++++ EXERCISE DATA
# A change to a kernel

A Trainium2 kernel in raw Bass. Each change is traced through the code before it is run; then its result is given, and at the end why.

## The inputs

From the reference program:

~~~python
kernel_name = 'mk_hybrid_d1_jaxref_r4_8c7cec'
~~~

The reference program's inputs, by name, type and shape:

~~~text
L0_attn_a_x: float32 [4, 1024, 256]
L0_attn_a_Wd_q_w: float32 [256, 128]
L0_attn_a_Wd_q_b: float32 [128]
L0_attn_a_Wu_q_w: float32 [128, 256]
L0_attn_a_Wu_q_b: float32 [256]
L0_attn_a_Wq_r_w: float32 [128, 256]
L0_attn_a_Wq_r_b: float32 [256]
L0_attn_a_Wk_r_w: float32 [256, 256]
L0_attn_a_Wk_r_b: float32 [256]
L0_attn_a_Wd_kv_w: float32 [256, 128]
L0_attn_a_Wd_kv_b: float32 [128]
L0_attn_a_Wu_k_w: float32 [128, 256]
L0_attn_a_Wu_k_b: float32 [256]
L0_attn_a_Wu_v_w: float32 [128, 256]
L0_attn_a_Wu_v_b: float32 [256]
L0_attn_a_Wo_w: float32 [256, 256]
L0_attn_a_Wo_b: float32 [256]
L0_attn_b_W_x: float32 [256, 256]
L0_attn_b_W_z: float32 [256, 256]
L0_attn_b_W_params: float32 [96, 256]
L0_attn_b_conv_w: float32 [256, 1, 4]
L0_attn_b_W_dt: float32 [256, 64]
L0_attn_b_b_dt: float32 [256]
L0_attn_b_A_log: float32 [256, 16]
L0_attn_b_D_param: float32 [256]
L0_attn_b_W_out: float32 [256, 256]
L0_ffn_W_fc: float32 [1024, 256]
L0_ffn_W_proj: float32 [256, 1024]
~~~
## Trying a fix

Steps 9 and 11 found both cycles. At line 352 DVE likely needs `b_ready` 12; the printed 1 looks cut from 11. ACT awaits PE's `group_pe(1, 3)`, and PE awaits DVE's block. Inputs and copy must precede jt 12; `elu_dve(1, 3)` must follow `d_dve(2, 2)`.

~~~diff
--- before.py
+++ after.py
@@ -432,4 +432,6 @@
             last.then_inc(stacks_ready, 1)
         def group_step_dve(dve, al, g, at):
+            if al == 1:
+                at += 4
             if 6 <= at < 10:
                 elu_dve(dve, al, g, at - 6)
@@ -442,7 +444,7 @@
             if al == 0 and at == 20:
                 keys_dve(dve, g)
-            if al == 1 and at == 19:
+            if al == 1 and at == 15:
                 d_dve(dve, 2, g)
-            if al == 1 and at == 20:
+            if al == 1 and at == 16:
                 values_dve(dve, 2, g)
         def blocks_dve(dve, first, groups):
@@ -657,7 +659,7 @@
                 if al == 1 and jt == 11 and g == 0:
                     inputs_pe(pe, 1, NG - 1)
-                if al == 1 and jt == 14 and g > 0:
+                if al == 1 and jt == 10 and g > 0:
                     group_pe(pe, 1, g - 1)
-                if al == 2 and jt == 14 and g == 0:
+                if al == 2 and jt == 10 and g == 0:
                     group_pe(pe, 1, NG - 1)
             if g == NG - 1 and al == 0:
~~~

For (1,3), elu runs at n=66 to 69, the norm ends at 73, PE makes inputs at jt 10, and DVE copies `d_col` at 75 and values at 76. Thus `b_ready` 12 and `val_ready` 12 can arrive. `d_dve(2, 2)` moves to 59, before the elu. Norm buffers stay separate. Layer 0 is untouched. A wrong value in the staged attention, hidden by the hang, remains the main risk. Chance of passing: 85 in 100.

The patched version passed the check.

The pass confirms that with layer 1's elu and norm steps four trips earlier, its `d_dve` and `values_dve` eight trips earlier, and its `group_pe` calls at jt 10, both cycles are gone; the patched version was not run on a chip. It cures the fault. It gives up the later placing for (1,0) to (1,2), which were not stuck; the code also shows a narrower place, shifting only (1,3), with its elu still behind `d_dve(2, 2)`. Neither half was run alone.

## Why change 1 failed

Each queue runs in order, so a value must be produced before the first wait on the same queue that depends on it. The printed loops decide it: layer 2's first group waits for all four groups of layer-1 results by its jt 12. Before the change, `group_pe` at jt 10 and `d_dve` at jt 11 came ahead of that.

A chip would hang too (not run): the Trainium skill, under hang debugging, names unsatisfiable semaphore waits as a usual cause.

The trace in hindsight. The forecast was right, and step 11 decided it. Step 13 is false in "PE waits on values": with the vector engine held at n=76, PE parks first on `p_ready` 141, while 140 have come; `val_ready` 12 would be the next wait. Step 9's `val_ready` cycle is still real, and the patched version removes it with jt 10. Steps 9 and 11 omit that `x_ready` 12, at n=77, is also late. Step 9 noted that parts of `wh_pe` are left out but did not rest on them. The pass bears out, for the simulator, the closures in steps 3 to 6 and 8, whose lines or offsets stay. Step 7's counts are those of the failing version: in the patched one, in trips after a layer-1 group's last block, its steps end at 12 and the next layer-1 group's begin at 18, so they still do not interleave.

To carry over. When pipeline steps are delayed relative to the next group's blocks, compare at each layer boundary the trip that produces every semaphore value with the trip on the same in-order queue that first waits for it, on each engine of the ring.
++++++++
++++ EXERCISE DATA
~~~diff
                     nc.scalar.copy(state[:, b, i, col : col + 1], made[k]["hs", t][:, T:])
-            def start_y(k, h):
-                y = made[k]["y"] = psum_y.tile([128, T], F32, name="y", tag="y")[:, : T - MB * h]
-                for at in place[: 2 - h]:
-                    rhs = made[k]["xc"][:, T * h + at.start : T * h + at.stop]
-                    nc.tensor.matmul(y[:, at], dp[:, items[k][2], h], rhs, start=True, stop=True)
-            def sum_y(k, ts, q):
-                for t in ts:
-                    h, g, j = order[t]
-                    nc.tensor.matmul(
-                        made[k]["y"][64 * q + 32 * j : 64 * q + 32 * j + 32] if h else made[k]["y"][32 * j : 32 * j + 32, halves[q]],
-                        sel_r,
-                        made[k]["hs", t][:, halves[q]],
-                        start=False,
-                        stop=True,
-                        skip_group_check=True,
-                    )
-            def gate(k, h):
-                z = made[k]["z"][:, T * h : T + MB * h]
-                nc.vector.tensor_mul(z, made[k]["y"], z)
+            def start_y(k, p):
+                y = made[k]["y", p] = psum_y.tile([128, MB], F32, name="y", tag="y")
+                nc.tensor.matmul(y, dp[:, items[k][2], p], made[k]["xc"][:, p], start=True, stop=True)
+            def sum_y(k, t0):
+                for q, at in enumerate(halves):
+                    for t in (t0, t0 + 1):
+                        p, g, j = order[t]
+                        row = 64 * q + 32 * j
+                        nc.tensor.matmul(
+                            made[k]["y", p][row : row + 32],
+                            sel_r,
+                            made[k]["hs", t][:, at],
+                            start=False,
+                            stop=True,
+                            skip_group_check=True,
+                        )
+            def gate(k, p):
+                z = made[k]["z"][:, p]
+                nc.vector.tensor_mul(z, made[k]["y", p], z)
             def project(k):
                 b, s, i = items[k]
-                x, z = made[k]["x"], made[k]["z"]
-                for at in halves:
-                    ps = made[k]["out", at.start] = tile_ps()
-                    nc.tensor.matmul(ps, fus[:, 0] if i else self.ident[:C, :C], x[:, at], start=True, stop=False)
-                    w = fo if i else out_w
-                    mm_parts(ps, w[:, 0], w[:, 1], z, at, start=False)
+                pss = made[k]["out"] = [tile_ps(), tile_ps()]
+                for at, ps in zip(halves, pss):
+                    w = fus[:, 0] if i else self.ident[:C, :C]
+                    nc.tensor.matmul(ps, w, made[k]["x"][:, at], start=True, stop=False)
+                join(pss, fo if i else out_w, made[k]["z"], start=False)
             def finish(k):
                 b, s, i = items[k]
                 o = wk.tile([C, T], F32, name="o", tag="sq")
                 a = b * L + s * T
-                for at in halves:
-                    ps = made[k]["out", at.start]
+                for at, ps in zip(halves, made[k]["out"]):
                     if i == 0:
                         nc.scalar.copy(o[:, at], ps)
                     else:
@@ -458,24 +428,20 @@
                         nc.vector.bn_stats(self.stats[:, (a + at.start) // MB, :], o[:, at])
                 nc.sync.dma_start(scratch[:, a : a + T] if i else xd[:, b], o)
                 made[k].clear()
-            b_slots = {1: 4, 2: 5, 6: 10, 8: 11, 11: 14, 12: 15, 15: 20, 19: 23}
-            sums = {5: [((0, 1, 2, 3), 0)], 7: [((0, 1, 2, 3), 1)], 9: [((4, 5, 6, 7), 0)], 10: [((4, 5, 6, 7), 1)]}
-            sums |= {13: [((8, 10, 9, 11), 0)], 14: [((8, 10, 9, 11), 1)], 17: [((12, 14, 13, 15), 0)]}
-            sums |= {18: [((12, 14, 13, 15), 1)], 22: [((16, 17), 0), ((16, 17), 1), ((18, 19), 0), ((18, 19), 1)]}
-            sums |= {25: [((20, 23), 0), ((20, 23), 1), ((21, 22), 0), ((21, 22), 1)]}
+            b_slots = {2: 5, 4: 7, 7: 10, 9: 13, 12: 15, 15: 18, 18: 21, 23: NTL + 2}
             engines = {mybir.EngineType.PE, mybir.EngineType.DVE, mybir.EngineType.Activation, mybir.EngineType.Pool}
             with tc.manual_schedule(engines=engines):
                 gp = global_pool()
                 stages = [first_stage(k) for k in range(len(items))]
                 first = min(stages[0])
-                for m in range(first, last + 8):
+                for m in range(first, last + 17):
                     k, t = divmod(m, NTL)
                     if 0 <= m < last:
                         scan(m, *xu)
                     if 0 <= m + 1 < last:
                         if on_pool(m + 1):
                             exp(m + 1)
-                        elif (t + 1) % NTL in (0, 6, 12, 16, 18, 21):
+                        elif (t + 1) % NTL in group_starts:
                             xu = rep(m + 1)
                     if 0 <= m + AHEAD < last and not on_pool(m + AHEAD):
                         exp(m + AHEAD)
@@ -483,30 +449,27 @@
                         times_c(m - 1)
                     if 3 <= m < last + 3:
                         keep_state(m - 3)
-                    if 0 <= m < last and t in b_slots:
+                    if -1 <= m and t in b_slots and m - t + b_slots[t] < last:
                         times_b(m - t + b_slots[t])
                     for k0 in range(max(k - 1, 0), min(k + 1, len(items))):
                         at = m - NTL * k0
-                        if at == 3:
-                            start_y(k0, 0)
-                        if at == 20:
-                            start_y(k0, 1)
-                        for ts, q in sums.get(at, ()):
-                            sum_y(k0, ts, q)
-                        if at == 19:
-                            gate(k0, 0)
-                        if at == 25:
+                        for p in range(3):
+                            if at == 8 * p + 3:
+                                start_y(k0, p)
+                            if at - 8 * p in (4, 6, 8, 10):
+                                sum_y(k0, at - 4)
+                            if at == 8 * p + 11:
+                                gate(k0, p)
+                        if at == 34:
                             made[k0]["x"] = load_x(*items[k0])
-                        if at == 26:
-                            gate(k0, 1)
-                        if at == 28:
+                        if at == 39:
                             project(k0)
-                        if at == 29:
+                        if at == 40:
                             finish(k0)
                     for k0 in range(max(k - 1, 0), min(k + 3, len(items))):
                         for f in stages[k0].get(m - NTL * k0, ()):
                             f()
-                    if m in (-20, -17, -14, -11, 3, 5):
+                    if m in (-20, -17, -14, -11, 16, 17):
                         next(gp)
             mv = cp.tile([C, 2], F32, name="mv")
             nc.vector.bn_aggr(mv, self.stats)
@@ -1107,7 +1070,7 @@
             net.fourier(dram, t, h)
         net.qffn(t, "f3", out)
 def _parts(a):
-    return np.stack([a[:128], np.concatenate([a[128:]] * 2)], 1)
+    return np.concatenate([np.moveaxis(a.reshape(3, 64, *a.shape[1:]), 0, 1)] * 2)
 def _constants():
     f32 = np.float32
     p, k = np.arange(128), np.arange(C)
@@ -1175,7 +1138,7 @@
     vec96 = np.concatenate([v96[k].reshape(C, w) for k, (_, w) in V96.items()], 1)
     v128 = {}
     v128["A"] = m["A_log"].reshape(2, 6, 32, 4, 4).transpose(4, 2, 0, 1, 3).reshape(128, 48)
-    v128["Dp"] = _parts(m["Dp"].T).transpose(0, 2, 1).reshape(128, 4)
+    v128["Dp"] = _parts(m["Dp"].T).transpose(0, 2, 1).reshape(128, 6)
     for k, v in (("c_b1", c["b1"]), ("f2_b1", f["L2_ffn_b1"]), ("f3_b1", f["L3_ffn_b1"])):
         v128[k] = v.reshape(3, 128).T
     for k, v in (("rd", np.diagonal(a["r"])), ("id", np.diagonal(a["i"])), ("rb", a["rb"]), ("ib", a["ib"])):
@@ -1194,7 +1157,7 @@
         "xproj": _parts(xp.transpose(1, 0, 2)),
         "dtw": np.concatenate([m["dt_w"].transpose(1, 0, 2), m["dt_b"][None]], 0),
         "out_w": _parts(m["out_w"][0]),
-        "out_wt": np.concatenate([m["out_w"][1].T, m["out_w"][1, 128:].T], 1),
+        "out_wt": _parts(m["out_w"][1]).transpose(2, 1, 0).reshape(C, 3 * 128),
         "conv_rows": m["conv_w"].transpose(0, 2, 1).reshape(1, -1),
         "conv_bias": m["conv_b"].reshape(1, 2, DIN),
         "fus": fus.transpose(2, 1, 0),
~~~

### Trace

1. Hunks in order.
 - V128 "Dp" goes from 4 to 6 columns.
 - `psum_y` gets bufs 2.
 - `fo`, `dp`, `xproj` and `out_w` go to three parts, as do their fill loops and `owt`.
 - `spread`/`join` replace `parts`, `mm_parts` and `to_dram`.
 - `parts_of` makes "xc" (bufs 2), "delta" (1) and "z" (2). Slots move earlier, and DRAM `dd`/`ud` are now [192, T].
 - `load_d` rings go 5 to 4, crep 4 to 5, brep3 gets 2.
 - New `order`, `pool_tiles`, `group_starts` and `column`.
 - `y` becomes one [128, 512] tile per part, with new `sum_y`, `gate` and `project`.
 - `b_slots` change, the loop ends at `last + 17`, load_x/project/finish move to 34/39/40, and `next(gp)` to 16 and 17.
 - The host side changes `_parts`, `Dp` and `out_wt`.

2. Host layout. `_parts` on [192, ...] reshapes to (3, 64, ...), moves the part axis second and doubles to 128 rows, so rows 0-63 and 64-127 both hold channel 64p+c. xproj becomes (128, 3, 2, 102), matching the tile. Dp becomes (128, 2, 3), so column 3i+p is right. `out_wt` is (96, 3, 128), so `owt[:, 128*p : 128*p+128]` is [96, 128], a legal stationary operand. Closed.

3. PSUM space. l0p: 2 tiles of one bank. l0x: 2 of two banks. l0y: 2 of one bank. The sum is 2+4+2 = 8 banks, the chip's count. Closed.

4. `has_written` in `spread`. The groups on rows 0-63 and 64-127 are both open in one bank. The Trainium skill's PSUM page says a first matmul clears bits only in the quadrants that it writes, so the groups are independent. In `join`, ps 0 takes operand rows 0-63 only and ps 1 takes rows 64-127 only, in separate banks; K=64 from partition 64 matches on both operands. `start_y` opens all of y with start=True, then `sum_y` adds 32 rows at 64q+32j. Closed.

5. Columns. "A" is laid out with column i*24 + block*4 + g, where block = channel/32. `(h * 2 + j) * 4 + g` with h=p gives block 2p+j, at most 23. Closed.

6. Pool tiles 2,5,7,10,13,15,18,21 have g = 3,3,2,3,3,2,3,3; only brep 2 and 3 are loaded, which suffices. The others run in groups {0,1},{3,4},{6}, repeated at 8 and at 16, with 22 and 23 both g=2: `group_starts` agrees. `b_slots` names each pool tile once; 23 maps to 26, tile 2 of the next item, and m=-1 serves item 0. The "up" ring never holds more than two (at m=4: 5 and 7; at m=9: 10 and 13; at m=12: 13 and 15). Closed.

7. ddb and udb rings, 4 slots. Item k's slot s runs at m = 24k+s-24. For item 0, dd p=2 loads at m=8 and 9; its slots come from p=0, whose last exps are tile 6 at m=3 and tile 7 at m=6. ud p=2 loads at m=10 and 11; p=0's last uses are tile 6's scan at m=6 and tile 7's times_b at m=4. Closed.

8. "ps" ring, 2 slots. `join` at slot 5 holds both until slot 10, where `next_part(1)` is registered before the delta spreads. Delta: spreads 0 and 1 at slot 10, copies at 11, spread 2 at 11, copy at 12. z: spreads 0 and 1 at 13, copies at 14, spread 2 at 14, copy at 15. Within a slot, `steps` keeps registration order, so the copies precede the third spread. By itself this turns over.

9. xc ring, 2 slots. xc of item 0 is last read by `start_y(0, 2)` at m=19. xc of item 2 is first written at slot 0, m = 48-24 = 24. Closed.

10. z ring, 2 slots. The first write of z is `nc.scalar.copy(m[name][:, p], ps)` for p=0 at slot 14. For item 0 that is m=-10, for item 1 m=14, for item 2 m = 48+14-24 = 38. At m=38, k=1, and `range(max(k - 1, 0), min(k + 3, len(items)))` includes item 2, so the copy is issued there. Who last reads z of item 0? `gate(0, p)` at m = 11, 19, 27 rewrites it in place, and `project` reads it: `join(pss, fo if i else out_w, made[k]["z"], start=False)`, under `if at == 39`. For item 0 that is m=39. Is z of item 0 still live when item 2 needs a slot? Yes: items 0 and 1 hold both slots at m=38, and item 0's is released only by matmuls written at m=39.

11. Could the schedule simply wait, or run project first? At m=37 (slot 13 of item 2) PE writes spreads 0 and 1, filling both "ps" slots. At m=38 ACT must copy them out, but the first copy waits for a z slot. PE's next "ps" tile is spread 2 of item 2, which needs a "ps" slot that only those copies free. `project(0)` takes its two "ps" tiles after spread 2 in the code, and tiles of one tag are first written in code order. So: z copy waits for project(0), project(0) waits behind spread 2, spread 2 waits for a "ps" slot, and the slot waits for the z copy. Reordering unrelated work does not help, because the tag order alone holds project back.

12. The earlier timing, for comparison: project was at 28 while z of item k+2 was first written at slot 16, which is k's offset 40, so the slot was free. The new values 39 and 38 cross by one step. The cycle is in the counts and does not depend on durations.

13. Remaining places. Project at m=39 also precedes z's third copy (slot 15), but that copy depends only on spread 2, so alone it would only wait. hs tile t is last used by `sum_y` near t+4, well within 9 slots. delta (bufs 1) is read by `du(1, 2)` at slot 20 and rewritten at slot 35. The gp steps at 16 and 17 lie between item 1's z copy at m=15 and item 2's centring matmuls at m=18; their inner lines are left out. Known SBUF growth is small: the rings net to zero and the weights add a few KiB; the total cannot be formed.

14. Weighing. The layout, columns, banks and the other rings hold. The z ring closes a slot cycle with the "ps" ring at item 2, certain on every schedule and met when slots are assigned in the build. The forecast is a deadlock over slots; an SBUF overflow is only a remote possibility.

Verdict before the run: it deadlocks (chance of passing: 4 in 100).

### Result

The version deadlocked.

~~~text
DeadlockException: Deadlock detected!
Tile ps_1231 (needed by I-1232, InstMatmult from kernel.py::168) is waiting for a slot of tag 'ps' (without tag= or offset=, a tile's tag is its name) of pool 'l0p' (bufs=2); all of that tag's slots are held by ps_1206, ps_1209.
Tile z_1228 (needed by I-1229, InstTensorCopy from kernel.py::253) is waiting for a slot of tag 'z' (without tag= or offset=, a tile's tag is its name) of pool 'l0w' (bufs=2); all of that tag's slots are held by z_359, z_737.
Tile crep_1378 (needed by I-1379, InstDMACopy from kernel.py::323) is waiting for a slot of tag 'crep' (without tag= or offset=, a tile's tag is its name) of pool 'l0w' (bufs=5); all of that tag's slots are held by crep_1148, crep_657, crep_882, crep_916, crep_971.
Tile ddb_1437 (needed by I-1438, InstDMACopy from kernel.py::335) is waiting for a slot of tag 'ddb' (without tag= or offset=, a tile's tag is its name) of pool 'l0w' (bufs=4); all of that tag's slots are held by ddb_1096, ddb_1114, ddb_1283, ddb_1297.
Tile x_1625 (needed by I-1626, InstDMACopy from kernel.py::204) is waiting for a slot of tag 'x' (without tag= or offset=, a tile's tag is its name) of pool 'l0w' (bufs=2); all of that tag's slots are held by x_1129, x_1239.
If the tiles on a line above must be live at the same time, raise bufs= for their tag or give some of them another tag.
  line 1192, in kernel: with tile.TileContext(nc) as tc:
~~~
++++++++
• WHAT THIS TASK INVOLVES
Working from the records above, write out verbatim only the lines from the line containing "11. Could the" through the line containing "12. The earlier".

• RESULT
11. Could the schedule simply wait, or run project first? At m=37 (slot 13 of item 2) PE writes spreads 0 and 1, filling both "ps" slots. At m=38 ACT must copy them out, but the first copy waits for a z slot. PE's next "ps" tile is spread 2 of item 2, which needs a "ps" slot that only those copies free. `project(0)` takes its two "ps" tiles after spread 2 in the code, and tiles of one tag are first written in code order. So: z copy waits for project(0), project(0) waits behind spread 2, spread 2 waits for a "ps" slot, and the slot waits for the z copy. Reordering unrelated work does not help, because the tag order alone holds project back.

12. The earlier timing, for comparison: project was at 28 while z of item k+2 was first written at slot 16, which is k's offset 40, so the slot was free. The new values 39 and 38 cross by one step. The cycle is in the counts and does not depend on durations.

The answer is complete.